Figure 5: Logistic Regression Chris Albon (@ChrisAlbon)
Figure 6: Logistic Regression Model
Assumptions
- Binary logistic regression requires the dependent variable to be binary (i.e. 0/1)
- There is a linear relationship between the log-odds of the outcome and each of the predictor variables.
- No outliers present
- Independence Assumption: Sample observations are independent
- Absence of multicollinearity between the predictor variables
Constant Variance Assumption (homoscedasticity)Normal Distribution of error termsLittle or no auto-correlation in the residuals
Now we are attempting to calculate the probability of the next scoring event directly, an essential component of an expected points model. Once we have a model capable of calculating the expectation of the scoring event, e.g. the probability of the next score being an offense touchdown, then we simply have to multiply the probability by the point value of the score to get the expected points.
Figure 7: Logistic vs. Linear Regression | Chris Albon (@ChrisAlbon)
With that background, we can build our model equation with whatever independent variables we choose to include in the model as shown in Figure 8.
Figure 8: Offense Touchdown Logit Regression
Below is a model fit to the next score offense touchdown variable using the independent variables yards-to-goal, down, distance, and the interaction between down and distance.

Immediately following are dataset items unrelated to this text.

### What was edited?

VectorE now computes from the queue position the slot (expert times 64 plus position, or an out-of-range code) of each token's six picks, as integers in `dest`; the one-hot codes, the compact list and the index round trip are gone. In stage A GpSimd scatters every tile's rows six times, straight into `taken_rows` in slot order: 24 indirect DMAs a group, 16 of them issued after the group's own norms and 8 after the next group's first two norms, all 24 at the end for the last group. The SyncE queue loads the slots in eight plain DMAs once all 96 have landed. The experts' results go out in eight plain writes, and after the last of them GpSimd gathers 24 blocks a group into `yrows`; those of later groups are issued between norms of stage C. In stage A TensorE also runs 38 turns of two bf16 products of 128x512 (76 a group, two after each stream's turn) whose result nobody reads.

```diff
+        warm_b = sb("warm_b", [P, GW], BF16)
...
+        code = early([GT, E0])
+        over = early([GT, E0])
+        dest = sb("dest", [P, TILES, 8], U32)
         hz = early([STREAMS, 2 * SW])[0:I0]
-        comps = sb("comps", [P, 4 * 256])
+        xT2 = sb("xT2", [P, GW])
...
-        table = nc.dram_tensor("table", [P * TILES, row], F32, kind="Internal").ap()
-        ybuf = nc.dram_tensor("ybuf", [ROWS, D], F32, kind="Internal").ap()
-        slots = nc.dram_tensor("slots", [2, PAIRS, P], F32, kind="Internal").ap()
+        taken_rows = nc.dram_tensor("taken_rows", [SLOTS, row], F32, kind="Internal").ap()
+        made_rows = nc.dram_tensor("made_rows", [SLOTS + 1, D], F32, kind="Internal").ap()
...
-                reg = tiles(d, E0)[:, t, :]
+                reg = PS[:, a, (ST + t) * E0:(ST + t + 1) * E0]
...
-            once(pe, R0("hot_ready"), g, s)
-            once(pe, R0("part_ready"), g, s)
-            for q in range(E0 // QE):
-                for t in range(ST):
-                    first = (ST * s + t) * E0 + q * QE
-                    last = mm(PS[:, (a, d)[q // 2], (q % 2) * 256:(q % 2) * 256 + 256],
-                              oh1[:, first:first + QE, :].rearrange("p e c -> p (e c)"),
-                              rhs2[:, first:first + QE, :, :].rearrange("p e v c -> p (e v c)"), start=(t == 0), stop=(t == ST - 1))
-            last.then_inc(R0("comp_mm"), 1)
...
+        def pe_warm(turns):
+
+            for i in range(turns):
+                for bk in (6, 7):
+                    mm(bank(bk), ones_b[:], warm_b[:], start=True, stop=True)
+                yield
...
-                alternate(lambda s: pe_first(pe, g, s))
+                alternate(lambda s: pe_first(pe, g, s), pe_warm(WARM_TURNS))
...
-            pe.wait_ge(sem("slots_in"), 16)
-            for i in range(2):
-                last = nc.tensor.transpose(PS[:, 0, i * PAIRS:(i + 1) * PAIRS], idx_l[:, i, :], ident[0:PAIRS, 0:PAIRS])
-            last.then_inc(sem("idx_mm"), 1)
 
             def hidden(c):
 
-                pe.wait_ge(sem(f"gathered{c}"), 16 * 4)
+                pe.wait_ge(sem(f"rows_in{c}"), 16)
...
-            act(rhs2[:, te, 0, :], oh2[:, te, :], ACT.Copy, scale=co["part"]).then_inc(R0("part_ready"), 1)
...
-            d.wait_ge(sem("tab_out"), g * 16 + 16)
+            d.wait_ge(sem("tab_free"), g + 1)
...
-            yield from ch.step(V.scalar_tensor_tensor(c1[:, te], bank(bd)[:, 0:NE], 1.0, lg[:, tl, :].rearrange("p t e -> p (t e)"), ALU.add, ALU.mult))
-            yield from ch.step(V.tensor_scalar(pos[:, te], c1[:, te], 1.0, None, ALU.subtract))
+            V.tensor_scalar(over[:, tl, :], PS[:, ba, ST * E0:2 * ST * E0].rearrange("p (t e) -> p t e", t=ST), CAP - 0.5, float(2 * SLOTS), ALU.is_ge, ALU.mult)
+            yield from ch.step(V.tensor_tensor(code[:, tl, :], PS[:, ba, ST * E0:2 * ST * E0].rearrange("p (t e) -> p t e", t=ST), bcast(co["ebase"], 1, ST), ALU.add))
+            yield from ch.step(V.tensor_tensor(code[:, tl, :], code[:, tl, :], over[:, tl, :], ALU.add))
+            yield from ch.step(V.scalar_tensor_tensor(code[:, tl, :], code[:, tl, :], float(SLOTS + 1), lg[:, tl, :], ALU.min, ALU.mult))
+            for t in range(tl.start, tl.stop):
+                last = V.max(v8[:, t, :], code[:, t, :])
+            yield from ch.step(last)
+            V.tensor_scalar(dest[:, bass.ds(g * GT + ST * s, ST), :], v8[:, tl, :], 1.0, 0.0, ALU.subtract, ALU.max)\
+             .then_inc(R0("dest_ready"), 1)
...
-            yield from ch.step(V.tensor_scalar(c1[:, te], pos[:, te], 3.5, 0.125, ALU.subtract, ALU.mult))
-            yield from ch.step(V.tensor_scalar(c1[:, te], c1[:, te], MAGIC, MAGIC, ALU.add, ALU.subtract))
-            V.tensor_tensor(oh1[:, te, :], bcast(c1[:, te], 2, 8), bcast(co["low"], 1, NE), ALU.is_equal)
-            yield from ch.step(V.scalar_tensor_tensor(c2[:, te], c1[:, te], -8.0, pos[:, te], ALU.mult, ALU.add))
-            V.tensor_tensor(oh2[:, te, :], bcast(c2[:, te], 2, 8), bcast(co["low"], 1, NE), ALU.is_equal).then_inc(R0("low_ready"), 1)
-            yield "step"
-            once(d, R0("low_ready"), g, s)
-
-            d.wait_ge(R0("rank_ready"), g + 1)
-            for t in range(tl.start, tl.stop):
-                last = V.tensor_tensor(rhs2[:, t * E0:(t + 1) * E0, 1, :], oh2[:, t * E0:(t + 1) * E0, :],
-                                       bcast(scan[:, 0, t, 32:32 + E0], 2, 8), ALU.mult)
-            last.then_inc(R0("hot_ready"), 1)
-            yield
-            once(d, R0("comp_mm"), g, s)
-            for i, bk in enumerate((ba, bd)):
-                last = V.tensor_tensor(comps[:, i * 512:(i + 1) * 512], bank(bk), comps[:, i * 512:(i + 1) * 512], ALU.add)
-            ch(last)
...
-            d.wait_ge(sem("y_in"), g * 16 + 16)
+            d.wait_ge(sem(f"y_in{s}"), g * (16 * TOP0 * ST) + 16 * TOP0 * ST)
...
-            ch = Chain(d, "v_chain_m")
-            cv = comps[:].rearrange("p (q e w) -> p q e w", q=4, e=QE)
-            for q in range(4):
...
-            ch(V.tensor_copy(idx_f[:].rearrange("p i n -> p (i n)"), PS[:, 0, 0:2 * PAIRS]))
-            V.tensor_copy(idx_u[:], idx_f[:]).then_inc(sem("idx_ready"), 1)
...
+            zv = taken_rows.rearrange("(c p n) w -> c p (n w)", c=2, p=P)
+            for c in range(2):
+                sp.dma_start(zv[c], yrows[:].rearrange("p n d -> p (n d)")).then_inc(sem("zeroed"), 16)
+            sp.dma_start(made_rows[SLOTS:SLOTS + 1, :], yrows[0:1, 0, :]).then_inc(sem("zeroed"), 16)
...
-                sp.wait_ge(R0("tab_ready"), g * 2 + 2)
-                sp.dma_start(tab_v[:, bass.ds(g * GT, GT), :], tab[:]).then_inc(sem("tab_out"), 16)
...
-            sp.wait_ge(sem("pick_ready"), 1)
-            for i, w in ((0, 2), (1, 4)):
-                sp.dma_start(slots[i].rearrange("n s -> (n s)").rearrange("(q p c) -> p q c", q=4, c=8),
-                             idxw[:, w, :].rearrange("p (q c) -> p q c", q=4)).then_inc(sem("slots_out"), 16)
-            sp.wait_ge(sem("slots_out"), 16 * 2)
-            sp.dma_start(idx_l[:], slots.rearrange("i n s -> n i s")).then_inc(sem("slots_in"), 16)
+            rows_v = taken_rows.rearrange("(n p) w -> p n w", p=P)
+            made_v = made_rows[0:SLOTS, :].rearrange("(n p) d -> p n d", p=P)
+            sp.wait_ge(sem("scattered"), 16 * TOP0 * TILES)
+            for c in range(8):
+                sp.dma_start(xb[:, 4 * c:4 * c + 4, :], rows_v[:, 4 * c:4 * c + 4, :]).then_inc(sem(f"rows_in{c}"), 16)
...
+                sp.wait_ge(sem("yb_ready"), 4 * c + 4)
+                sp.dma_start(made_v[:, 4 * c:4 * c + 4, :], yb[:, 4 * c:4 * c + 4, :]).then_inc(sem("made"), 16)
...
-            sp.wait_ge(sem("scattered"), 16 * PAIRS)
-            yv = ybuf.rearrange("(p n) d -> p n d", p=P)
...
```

Figure 9: Offense Touchdown Logistic Regression model summary
Once again we see that all variables in the model are fit are significant at the p < 0.001 level. In figure 10 below, we can see the probability of the next score in half being a touchdown in relation to field position (yards-to-goal) as the offense progresses down the field.

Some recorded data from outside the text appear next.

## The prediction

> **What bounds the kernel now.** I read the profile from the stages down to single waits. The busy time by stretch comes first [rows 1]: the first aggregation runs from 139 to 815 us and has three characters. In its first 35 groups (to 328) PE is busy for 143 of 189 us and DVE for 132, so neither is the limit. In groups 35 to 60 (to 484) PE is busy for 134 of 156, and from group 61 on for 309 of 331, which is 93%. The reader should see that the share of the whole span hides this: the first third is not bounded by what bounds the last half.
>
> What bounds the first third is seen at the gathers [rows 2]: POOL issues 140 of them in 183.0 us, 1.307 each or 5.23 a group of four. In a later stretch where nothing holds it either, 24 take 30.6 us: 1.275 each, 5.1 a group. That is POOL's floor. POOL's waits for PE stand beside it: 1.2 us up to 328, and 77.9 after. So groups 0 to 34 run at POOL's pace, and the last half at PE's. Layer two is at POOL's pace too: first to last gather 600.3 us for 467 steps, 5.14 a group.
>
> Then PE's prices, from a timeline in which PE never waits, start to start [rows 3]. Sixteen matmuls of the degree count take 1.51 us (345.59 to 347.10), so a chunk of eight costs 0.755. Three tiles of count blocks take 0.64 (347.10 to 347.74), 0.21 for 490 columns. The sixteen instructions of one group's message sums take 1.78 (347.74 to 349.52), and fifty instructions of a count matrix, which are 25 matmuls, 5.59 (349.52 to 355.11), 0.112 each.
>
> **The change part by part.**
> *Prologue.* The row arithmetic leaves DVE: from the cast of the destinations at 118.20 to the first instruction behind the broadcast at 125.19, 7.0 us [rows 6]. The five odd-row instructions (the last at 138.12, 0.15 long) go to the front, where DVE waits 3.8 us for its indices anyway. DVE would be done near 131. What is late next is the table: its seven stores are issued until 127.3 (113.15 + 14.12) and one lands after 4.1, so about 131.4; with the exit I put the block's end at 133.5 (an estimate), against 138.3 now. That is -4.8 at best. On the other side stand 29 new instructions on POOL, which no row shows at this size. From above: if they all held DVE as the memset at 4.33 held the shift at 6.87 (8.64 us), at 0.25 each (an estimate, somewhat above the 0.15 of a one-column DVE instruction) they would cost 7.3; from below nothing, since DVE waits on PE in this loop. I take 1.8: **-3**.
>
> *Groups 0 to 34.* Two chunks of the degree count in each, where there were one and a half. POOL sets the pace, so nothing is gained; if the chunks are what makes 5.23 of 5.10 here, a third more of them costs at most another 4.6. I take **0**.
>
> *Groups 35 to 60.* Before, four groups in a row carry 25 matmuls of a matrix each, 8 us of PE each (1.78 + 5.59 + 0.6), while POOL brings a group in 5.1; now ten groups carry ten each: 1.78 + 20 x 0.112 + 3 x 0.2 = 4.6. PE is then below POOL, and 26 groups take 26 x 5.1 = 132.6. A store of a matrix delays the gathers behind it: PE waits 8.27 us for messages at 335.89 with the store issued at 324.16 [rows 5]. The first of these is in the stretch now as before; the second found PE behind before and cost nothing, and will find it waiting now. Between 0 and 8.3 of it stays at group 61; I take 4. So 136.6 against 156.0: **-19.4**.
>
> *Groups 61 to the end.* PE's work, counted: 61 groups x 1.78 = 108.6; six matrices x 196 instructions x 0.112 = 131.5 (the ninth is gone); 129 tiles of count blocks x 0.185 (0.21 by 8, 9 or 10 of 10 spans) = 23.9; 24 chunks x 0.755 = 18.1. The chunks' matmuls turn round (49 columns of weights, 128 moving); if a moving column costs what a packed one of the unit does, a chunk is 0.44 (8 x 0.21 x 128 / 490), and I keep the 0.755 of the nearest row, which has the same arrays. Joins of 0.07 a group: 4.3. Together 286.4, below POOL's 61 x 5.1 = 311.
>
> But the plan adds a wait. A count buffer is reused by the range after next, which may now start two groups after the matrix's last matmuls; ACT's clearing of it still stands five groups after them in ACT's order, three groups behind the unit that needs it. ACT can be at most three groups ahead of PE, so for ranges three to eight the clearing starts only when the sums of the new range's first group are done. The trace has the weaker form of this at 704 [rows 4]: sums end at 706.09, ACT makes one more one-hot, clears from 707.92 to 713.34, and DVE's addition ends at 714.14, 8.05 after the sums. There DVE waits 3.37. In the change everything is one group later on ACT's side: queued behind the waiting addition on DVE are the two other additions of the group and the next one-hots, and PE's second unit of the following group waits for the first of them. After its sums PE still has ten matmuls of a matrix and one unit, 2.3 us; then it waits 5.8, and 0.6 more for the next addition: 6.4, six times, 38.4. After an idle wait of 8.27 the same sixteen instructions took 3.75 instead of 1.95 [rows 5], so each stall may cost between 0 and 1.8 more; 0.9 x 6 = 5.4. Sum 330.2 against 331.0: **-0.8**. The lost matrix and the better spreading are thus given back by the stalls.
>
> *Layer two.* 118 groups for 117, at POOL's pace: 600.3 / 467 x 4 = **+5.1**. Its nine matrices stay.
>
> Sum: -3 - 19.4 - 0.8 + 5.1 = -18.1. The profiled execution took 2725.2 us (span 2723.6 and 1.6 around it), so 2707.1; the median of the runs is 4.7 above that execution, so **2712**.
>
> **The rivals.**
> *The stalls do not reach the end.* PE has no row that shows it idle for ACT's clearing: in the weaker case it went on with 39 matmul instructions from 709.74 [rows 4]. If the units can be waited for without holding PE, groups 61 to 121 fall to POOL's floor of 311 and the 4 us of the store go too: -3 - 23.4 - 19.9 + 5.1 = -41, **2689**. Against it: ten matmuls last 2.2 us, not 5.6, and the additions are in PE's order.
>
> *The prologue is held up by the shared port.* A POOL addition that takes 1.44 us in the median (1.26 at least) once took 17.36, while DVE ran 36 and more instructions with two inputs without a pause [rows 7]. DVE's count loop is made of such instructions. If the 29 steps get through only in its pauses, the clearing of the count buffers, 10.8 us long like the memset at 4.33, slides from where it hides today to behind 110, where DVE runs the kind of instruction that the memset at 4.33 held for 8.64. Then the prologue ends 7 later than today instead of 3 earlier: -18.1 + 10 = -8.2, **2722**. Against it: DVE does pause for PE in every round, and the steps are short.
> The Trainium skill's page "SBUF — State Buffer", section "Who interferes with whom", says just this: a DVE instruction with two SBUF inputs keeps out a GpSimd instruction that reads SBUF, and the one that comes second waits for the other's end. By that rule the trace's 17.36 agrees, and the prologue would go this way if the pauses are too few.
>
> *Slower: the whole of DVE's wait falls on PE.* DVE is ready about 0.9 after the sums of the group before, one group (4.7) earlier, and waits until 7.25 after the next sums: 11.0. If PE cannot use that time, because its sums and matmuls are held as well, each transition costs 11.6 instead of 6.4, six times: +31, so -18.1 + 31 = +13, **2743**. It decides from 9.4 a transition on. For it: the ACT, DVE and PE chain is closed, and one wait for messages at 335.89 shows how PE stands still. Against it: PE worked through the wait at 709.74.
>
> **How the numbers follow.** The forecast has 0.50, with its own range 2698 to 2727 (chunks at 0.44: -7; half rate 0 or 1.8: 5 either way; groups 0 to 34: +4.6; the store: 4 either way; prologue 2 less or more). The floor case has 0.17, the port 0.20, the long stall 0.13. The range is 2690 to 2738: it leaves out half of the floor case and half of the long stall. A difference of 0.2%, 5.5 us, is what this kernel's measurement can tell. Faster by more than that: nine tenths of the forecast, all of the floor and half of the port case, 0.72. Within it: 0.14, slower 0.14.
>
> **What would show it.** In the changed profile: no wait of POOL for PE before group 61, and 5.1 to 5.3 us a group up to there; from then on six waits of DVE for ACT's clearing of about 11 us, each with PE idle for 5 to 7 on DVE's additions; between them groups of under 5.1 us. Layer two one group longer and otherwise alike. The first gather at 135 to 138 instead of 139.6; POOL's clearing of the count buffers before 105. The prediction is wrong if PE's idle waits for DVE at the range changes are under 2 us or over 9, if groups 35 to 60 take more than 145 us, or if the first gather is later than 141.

Figure 10: Field Position and Offense TD probability - Logistic Regression
You might be asking “Yeah, that’s great, but you’re still only predicting the probability of one scoring type relative to another. You’d need to do this like 6 times, right?” Well, fair point. How does one do logistic regression on a categorical variable that has more than one class?
Multinomial Logistic Regression (or Softmax regression)
A multinomial logistic regression model uses the independent (predictor) variables and target variable data from the training set to build relationships between the independent variables and each of the classes of the target variable.
Figure 11: Multinomial Logistic Regression Chris Albon (@ChrisAlbon)
The primary difference between logistic and multinomial logistic regression is the use of the softmax function which re-weights the probabilities generated from each of the individual models so that in total they add to one as seen in Figure 12 below.
Figure 12: Softmax function
More specifically, a multinomial logistic regression model is an extension of the binomial logistic regression model because it is a series of logistic regression models estimated simultaneously with the same reference outcome.
Figure 13: Multinomial Logistic Regression Football Expected Points Model
The college football expected points (EP) model is a multinomial logistic regression model which generates probabilities for the possible types of next score events within the same half. In our case, we build 6 logistic regression models fit to the next score types — Offense FG, Offense TD, Offense Safety, Opponent TD, Opponent FG, and Opponent Safety — all except for the class that is used as the base case (i.e. No Score), since that is accounted for in the intercept, as mentioned in Part 1. Ron Yurko, Sam Ventura, and Max Horowitz originally proposed the multinomial logistic regression expected points model for football in 2017, which we will learn more about in Part 3.
Additionally, now that we have a way to calculate the probabilities of scores, we can calculate the expected points. We will discuss this in Part 4.